A Long, Hard Ride

By: Alison Kent


Thursday a.m.

“WHIP! I GOTTA HAVE THAT torque wrench or I ain’t never gonna get this done.”

“Take a look in the far chest, Sunshine. The second drawer. I got it out of there earlier.”

“Well, it ain’t in there now. It ain’t in any of ’em. Drawers or chests. I done looked.”

Hunkered down outside the Corley Motors rig, the tractor-trailer used to haul “Bad Dog” Butch Corley’s dragster to National Hot Rod Association events, Trey “Whip” Davis straightened from where he’d been securing an extension cord against the movable race pit flooring, and mentally retraced the day’s steps.

He’d had the torque wrench with him when he’d grabbed for his BlackBerry to call Butch—the driver had been enjoying a late breakfast with his wife and son—only to realize he’d left the PDA on a shelf in the hauler’s workshop. He’d obviously set down the tool when he’d picked up the phone, but—crap on a cracker.

What was wrong with his head?

This wasn’t like him, being off kilter, disorganized, careless. He was making stupid mistakes. It had to stop. And it had to stop now. He headed for the racing trailer’s open door. “Take a break, guy. Grab a corndog. Get a cup of coffee. I’ll rustle it up.”

Sunshine got to his feet, twisted and stretched his stocky five-foot-seven frame, and gave Trey his trademark sunny smile—one that reddened his already ruddy complexion, which in turn made his blond eyebrows appear to have been bleached within an inch of their life. “Can’t turn down that million-dollar offer. See ya in a bit, Boss.”

Trey watched his assistant crew chief make his way toward the concession stands, zigzagging through the haulers, pop-ups and motor homes turning the Dahlia Speedway pits into a virtual campground.

The late morning sun shone off the reds and greens, and the blues and yellows of hundreds of logos decorating everything from trucks and T-shirts to ball caps and tattoos. Behind him, Trey knew, the snarling Corley bulldog, with its spiked silver collar, would be gleaming bright white against the backdrop of the team’s black trailer.

The vibrant colors, the beehive activity, the smells of exhaust and fuel as mechanics test-fired engines, the din of the fans whooping and hollering along with the jetlike roar—he would never tire of witnessing a dragstrip coming to life and was, in fact, going to miss it like hell while away.
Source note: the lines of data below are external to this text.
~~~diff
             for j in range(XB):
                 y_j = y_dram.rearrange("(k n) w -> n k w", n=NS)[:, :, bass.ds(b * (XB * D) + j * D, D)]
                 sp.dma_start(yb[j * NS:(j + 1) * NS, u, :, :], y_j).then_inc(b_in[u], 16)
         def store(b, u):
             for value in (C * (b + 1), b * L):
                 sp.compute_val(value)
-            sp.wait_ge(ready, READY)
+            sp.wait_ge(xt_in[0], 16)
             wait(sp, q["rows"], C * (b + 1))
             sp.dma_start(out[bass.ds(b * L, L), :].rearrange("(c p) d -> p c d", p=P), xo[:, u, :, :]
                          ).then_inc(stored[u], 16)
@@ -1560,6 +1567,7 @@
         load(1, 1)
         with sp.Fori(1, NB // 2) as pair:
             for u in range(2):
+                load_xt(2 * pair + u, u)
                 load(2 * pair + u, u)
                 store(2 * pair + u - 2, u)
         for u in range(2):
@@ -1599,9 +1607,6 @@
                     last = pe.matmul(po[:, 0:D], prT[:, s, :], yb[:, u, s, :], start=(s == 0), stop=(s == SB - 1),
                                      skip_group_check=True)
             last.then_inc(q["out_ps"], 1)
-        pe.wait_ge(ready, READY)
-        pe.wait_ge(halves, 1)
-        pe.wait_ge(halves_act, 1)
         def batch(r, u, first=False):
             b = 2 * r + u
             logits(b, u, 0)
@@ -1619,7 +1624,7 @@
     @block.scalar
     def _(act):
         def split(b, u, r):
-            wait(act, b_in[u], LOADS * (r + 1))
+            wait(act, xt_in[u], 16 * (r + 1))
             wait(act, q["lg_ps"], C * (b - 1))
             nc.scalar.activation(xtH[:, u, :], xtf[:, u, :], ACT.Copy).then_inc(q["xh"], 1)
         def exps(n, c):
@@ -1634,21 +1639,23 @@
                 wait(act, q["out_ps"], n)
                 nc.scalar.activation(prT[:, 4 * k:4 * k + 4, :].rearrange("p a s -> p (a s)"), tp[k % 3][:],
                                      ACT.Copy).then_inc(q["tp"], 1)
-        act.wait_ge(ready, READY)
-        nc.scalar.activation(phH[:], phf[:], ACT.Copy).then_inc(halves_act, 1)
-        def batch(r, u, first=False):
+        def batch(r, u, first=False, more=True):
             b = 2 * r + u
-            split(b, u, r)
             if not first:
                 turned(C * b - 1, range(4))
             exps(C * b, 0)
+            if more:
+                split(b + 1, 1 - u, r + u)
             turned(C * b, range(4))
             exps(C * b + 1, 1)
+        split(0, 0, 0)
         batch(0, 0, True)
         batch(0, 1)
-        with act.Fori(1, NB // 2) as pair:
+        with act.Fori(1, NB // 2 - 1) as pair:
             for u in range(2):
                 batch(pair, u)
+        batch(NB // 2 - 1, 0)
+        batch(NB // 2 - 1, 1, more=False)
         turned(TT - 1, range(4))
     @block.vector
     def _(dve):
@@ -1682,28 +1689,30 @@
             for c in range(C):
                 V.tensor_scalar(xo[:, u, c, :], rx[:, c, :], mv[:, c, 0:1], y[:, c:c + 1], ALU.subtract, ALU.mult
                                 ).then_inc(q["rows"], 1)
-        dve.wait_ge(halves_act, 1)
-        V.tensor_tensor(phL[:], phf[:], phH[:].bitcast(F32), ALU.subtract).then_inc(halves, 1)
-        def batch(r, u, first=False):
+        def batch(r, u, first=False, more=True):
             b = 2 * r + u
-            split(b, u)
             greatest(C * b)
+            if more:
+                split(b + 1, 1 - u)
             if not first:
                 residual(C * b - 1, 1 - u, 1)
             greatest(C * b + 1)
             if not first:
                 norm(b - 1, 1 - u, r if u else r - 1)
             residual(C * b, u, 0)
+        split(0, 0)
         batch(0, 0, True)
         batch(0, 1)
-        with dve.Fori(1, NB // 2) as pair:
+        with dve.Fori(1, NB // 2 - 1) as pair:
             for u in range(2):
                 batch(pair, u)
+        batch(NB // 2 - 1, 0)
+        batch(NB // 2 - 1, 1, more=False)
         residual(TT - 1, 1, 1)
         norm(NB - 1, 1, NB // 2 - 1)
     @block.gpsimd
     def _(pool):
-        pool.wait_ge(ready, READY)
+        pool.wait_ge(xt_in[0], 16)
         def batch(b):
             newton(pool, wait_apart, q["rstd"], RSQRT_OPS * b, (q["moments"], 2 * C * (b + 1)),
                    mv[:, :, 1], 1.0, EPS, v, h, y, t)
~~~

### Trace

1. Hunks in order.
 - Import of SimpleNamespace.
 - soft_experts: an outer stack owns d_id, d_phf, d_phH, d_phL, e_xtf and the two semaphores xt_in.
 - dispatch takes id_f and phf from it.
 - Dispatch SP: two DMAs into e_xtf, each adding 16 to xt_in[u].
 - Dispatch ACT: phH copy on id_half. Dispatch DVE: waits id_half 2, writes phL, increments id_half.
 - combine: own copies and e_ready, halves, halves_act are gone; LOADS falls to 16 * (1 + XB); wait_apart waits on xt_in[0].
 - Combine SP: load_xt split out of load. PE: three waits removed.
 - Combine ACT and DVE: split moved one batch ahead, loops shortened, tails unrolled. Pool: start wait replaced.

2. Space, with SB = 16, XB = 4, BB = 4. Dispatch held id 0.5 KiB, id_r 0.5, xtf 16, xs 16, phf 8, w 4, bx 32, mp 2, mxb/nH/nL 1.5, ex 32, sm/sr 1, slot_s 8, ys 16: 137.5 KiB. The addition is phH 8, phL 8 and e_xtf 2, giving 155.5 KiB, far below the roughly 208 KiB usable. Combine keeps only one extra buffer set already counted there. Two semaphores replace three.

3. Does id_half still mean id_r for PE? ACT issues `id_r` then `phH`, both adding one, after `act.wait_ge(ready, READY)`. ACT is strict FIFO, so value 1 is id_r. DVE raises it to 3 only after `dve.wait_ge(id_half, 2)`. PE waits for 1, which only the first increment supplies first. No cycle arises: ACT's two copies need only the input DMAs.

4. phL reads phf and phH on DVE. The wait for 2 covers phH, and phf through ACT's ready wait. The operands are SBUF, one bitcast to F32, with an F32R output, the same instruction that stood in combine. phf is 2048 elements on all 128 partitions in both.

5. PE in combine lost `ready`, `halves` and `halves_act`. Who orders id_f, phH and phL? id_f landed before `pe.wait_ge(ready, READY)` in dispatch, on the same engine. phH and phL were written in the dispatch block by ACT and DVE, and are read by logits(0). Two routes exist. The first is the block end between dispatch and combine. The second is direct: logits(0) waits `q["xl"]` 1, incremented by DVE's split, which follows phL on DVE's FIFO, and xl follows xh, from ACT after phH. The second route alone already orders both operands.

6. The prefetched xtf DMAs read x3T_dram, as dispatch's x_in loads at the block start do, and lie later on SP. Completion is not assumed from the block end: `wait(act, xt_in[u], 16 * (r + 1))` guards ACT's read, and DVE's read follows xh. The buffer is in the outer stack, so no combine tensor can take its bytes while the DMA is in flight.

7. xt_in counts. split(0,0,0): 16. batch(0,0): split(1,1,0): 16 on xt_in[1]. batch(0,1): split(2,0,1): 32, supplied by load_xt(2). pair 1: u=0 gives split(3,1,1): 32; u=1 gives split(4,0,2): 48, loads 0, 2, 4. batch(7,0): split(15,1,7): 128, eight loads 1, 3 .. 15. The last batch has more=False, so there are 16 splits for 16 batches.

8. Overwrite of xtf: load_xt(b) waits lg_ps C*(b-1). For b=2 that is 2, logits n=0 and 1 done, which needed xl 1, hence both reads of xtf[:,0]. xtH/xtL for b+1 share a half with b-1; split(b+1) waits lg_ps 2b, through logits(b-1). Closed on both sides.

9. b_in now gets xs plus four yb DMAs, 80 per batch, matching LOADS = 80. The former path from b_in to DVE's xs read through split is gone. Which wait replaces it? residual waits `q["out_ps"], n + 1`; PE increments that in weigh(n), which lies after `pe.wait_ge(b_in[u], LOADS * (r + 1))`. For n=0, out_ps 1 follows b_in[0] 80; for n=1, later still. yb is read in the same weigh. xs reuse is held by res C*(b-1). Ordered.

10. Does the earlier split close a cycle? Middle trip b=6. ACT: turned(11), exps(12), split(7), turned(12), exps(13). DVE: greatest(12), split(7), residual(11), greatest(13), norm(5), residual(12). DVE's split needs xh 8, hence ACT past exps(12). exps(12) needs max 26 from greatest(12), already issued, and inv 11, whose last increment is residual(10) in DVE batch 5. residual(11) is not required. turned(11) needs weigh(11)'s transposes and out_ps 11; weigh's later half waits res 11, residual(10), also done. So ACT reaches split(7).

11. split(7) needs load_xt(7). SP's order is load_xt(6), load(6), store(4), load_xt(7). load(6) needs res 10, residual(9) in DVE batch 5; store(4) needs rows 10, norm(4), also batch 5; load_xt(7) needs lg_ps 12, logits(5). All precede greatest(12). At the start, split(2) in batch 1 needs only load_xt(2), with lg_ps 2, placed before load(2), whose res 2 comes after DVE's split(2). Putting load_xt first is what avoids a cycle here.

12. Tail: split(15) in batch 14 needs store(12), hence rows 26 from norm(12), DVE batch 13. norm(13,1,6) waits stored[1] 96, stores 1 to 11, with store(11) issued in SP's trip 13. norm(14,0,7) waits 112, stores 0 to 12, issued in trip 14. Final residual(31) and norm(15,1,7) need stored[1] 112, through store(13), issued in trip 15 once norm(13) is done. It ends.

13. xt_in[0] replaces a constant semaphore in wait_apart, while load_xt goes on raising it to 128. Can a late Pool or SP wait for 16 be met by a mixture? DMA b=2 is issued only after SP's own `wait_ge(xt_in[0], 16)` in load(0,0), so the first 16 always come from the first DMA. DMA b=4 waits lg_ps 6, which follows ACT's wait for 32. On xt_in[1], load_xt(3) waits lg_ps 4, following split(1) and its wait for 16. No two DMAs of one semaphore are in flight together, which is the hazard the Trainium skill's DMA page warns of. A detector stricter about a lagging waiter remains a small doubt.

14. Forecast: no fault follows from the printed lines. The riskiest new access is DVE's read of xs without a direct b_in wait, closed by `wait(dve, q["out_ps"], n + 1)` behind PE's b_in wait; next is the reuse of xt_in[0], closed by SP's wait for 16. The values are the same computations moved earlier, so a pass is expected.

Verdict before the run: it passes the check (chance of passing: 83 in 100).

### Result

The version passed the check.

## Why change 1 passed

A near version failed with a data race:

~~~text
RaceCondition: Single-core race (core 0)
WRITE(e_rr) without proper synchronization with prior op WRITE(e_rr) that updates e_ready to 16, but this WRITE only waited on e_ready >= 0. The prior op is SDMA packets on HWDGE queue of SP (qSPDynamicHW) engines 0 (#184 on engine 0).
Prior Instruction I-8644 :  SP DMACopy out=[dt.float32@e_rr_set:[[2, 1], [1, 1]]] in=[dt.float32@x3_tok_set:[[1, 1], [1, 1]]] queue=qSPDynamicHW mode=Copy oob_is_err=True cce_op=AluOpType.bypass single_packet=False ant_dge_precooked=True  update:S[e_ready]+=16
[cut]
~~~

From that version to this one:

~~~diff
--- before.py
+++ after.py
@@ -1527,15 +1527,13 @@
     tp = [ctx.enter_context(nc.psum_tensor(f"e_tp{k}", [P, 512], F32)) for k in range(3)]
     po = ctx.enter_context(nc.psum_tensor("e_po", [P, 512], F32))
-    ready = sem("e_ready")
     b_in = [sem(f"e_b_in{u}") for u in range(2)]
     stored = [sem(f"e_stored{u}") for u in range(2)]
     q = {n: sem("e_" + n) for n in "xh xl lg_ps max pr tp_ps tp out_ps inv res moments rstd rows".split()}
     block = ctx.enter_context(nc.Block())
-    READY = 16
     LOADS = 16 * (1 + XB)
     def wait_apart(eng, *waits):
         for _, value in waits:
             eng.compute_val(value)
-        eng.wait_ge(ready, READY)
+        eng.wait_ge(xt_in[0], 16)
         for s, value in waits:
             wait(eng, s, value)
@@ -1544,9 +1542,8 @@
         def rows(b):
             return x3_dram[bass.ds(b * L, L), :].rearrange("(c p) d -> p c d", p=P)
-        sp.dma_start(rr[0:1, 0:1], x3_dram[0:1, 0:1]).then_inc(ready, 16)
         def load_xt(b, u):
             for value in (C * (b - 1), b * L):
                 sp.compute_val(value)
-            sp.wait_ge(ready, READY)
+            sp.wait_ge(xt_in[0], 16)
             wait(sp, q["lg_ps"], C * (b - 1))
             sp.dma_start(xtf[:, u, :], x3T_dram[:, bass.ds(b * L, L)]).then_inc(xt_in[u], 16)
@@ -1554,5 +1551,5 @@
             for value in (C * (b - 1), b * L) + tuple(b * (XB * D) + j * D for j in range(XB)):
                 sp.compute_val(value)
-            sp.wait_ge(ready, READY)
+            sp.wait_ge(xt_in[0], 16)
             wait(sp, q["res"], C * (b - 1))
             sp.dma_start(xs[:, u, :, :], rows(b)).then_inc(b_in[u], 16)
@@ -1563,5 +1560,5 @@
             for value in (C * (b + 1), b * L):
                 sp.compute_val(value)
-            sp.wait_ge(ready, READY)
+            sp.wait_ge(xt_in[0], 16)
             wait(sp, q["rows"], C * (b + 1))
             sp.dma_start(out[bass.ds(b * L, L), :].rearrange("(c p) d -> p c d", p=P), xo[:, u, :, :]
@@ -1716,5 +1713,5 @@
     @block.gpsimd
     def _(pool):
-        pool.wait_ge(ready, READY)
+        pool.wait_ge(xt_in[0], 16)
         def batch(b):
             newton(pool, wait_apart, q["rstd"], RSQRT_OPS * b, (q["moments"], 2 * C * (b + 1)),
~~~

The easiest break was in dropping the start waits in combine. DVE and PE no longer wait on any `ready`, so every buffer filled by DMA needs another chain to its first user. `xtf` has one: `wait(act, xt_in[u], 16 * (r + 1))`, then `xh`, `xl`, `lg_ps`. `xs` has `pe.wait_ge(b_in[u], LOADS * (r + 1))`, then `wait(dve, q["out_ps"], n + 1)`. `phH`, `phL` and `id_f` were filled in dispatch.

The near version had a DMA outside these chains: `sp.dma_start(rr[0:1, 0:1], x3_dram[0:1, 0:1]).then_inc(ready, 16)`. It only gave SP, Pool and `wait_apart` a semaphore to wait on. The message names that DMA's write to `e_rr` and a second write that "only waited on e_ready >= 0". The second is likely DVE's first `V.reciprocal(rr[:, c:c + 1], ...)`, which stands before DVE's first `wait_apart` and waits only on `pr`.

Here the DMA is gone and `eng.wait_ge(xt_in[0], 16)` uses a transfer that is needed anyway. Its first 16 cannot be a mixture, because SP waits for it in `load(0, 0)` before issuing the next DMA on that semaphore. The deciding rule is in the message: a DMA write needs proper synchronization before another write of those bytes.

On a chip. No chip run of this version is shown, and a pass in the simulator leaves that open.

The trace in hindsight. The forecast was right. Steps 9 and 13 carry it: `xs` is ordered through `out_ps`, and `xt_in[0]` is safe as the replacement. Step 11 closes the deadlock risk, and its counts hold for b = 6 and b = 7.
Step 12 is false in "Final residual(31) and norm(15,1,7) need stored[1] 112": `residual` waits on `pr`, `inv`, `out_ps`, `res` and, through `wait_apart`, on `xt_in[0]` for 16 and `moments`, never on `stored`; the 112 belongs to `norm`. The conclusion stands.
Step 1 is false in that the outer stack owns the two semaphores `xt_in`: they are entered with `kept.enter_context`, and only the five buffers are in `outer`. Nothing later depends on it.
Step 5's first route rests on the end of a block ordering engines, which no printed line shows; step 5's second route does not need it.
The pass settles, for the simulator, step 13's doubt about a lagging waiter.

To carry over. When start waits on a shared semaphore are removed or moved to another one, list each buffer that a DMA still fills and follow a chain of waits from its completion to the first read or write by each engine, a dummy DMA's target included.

When Corley Motors pulled out early Monday morning following this weekend’s Farron Fuel Spring Nationals, Sunshine would be taking over Trey’s crew chief duties—working with Butch on developing racing strategies and supervising the crew of mechanics who precision-tuned the engine for optimum performance.

It was a temporary arrangement only; Trey had made sure his crew and his driver understood he would be back. For now, however, he was staying in Dahlia—the town where he’d lived the first twenty years of his life. It was long past time to go through the paperwork and personal belongings he hadn’t touched in the six months since his father’s death from heart failure.

And since he rarely visited, he’d decided there was no reason to keep the house or the property he owned here. It held memories, sure, but he wasn’t the sentimental type that attached them to a place. He could think back to his childhood anytime he wanted to remember the past.

Unfortunately, getting the place fit for a buyer was going to require a hell of a lot of manual labor, and most of it would have to be his. He was the only one who would know what to keep, what to toss, what to store until he could make arrangements to sell or give away.

All that weight pressing down had everything to do with his mind being on the fritz. But clearing away those obligations was only one part of it. Solving the puzzle of why the hell, shortly before his death, his father had taken a swing at a pillar of the Dahlia community and nearly killed the older man’s son when he’d come to his defense was another.

Both had to be done if he intended to remain in the top fuel game. He did—leaving him no choice but to take this sabbatical.

It was either do so, or find himself canned as Butch Corley’s tuning boss, and he’d worked too hard to let that come to pass. No mechanic with a lick of sense wanted to work for a screwup. No driver worth his salt would let one near his car.